挂了电话后的明兮并不开心,胸口没什么规律地起伏着。
她讨厌听到陆悠悠与姜念梨的共同回忆,讨厌陆悠悠了解姜念梨过往的生活。
那是她没有参与过的。
*
几日后,甘城一处私密的豪宅。
房间里浅淡的木制熏香裹着每处角落,帘布厚重垂落挡住大半扇窗,将外界的喧嚣彻底隔绝。
四下安静的没有任何琐碎声响。
金姐手里握着杯清茶,于窗前望着远方的山峦。
侍者进来提醒:“金姐,客人到了。
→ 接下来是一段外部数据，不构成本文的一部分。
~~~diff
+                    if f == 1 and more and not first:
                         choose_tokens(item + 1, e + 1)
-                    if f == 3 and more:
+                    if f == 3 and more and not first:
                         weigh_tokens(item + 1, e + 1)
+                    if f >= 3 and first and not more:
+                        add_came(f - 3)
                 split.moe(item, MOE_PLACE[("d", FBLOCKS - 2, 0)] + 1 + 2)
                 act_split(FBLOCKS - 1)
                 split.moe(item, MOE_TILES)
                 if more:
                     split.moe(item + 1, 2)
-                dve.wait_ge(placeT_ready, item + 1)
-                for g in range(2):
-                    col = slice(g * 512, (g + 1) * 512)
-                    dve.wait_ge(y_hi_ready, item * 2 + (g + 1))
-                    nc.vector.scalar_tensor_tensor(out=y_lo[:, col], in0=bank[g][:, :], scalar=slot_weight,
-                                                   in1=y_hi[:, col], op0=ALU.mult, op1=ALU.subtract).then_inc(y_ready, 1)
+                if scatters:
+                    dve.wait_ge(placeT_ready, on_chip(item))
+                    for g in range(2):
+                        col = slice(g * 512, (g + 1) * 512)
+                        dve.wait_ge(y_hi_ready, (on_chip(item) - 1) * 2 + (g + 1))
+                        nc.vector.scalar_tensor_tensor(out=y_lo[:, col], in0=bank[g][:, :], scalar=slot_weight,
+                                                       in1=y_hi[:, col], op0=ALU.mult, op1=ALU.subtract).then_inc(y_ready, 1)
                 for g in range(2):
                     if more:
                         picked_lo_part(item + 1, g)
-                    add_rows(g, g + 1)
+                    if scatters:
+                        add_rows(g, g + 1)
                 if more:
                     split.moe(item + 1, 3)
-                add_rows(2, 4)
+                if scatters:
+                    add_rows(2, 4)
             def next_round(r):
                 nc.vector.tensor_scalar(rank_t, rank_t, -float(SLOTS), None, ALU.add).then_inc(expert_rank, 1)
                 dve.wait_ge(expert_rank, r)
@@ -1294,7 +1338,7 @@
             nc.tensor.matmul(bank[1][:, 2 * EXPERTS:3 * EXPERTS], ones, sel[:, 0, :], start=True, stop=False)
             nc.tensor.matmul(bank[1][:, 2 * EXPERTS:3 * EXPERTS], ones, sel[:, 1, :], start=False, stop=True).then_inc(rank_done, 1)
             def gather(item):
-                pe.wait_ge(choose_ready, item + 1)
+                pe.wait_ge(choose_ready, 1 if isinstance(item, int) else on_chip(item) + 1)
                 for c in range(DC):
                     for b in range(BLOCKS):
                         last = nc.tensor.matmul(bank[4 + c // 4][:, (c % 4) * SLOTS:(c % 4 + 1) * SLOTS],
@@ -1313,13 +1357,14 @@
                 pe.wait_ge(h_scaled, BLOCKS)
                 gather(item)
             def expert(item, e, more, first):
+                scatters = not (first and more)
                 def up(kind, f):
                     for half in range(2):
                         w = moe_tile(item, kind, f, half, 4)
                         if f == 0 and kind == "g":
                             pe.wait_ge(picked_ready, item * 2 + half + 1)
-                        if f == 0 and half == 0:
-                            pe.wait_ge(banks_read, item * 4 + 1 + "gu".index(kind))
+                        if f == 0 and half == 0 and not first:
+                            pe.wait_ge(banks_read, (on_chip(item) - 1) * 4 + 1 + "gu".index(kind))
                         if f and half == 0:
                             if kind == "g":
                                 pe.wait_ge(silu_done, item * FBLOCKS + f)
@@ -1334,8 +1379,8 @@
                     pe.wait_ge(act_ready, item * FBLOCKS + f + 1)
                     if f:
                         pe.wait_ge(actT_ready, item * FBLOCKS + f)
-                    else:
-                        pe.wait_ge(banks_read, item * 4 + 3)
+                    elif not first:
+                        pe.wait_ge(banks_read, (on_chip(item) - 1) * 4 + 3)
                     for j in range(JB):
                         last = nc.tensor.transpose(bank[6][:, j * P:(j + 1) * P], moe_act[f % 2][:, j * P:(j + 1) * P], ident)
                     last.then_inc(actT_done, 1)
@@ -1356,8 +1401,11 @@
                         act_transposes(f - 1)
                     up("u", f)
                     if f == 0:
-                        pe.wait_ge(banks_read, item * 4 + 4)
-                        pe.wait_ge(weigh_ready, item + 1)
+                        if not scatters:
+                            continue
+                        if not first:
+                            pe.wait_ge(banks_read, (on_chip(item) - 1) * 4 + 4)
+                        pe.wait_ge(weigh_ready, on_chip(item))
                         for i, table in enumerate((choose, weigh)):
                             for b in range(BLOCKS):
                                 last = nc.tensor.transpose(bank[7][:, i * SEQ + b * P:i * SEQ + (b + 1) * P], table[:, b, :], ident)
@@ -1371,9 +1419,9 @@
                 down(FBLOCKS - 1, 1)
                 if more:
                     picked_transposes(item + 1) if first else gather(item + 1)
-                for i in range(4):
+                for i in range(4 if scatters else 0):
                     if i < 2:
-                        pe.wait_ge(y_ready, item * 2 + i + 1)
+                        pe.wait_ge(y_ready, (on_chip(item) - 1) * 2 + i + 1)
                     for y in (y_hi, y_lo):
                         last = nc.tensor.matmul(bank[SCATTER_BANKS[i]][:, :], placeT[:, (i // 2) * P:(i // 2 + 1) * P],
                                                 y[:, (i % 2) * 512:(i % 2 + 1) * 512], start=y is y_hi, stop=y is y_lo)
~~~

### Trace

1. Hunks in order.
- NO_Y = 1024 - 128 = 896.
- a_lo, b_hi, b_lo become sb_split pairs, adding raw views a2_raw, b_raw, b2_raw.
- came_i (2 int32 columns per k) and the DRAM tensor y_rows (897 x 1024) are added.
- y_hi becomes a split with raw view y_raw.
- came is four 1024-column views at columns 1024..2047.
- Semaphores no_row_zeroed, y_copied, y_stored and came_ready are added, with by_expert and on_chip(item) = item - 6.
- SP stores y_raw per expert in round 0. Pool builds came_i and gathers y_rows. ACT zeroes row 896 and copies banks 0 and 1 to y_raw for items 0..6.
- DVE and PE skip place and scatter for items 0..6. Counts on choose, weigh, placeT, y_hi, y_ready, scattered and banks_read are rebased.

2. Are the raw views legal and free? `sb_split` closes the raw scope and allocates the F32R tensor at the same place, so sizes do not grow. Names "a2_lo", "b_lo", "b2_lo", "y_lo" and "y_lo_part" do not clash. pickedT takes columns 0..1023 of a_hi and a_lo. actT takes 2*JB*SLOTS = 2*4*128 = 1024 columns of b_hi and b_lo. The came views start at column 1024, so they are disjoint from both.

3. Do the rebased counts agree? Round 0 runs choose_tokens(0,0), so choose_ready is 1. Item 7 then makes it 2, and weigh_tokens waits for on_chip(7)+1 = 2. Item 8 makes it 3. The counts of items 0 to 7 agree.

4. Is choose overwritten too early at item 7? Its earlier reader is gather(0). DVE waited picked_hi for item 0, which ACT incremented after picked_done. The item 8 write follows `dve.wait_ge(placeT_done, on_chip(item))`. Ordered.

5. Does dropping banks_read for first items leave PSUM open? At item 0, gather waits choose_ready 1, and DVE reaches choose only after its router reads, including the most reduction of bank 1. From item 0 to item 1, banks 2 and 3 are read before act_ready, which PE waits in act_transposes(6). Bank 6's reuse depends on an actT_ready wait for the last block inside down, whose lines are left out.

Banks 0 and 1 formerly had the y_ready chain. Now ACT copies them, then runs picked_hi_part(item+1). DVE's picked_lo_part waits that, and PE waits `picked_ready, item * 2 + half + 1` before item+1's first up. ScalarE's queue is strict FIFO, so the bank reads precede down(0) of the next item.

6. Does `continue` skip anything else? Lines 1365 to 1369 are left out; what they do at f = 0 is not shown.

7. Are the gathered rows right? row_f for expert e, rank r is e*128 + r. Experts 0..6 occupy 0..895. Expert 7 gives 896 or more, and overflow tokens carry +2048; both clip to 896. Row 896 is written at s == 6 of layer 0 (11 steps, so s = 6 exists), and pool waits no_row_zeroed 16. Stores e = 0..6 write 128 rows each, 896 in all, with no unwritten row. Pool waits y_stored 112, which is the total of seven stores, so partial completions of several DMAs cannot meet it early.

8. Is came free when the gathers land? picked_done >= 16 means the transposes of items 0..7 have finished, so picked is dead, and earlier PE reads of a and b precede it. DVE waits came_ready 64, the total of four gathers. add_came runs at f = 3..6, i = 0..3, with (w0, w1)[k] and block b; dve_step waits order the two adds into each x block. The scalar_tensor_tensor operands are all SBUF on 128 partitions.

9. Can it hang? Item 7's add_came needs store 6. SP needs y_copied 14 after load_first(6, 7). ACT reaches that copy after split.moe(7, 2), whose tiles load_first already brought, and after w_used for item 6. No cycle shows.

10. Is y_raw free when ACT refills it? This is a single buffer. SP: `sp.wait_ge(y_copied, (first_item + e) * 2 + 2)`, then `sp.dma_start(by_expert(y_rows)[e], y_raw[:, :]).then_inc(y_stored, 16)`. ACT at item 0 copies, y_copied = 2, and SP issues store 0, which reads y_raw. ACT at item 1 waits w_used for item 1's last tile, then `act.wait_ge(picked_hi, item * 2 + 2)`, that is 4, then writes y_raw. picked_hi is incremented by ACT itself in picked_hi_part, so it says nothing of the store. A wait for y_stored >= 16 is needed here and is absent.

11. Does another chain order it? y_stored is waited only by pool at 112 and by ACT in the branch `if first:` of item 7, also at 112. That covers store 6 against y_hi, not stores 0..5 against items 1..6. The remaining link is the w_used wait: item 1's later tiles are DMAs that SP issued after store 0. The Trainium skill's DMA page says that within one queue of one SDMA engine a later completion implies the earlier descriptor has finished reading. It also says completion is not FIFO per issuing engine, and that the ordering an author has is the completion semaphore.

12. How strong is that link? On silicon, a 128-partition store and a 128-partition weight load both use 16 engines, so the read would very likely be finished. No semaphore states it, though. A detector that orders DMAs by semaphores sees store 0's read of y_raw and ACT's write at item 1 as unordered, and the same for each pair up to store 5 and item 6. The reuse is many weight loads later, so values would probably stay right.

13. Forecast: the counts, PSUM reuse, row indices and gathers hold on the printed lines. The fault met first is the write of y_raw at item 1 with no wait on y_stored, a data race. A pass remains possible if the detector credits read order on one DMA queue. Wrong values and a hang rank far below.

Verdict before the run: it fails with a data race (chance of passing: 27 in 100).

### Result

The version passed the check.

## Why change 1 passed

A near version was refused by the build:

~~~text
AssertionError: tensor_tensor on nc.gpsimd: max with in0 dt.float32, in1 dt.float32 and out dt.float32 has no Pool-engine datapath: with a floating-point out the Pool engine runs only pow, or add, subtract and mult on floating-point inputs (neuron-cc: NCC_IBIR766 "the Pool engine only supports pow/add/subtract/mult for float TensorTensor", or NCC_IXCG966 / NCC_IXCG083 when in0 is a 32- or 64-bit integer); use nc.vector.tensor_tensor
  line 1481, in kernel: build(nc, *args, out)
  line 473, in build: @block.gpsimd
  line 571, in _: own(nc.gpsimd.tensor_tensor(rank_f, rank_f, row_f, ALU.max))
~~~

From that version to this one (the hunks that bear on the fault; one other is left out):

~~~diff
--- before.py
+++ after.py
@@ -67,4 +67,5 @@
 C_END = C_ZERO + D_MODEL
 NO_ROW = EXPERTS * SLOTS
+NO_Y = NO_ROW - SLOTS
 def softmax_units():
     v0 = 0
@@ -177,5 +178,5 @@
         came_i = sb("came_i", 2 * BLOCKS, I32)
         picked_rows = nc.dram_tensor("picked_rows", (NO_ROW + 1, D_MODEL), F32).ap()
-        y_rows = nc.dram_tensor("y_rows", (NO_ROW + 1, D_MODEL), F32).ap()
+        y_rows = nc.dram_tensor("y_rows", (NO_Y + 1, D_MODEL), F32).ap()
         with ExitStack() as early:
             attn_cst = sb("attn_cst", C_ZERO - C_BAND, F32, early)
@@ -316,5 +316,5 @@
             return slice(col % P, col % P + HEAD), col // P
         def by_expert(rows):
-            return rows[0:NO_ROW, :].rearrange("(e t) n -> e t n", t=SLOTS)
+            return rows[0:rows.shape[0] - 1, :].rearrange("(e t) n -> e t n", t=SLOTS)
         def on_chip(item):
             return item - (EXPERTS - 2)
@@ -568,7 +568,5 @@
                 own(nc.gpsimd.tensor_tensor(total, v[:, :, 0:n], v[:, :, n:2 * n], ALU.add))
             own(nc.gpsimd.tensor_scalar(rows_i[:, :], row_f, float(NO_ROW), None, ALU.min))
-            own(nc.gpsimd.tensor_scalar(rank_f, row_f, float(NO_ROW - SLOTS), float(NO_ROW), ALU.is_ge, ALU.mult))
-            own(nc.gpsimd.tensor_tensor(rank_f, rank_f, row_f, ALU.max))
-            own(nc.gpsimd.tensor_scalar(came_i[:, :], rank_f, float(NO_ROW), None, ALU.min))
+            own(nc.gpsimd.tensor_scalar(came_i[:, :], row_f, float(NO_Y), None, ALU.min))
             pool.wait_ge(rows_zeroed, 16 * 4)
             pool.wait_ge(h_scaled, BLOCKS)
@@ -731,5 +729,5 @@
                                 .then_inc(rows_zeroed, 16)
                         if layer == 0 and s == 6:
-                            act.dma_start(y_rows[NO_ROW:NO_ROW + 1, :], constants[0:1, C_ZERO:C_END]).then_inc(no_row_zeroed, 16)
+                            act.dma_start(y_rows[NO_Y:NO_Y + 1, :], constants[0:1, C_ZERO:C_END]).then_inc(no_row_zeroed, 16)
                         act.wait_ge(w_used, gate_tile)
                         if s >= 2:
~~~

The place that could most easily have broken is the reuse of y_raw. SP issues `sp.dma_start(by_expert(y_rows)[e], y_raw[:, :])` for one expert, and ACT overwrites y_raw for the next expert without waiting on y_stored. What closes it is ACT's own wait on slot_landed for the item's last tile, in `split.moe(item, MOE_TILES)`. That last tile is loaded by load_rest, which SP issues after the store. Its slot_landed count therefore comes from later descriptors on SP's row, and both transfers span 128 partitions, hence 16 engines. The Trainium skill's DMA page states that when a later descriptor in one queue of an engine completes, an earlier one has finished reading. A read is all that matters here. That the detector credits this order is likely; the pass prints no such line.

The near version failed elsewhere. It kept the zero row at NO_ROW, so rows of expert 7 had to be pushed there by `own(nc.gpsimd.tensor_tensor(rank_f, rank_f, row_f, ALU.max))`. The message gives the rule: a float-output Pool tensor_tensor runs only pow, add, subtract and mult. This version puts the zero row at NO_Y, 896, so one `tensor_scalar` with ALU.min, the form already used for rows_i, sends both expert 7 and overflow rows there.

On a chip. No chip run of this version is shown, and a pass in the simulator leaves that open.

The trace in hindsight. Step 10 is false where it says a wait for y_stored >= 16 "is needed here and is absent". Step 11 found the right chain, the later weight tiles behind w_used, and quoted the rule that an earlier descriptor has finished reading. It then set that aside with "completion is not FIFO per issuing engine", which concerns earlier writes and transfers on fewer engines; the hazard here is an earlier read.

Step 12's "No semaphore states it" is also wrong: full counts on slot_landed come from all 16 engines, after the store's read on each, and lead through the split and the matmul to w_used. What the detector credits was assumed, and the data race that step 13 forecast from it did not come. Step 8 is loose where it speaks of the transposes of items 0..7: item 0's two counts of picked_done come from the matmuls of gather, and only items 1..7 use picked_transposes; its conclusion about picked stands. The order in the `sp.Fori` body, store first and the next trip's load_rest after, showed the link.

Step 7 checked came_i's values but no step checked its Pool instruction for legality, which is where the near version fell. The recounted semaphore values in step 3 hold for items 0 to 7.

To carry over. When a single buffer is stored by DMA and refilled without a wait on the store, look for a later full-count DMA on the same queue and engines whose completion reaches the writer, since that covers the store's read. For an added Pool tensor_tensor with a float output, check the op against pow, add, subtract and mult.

”
金姐将茶杯置于窗台,整理下服装,转过身来。
来者是位女性,年纪比金姐大些,身上的绸缎色泽沉静走路自带柔光。
她式打理的整齐利落,腕间一只通透玉镯很是显眼,无声彰显着主人的家世底蕴,
女人被称为凡老板,自内而外皆是岁月沉淀下来的贵气和威严。
金姐对于她的态度十分客气:“凡老板来了,请坐。”
凡老板盯她两秒,踱到茶桌前落座。
金姐重新泡了壶茶,她垂着眉眼,用壶盖抹下浮着的茶沫,半晌抬手,将茶汤斟入面前的两小只白瓷杯。
做好这些,将其中一只推到凡老板面前:“您尝尝,新到的。”
凡老板没有立刻去碰茶杯,视线落在浅色茶汤上,又抬眼望着金姐:“这茶啊,还是泡得不够久啊。”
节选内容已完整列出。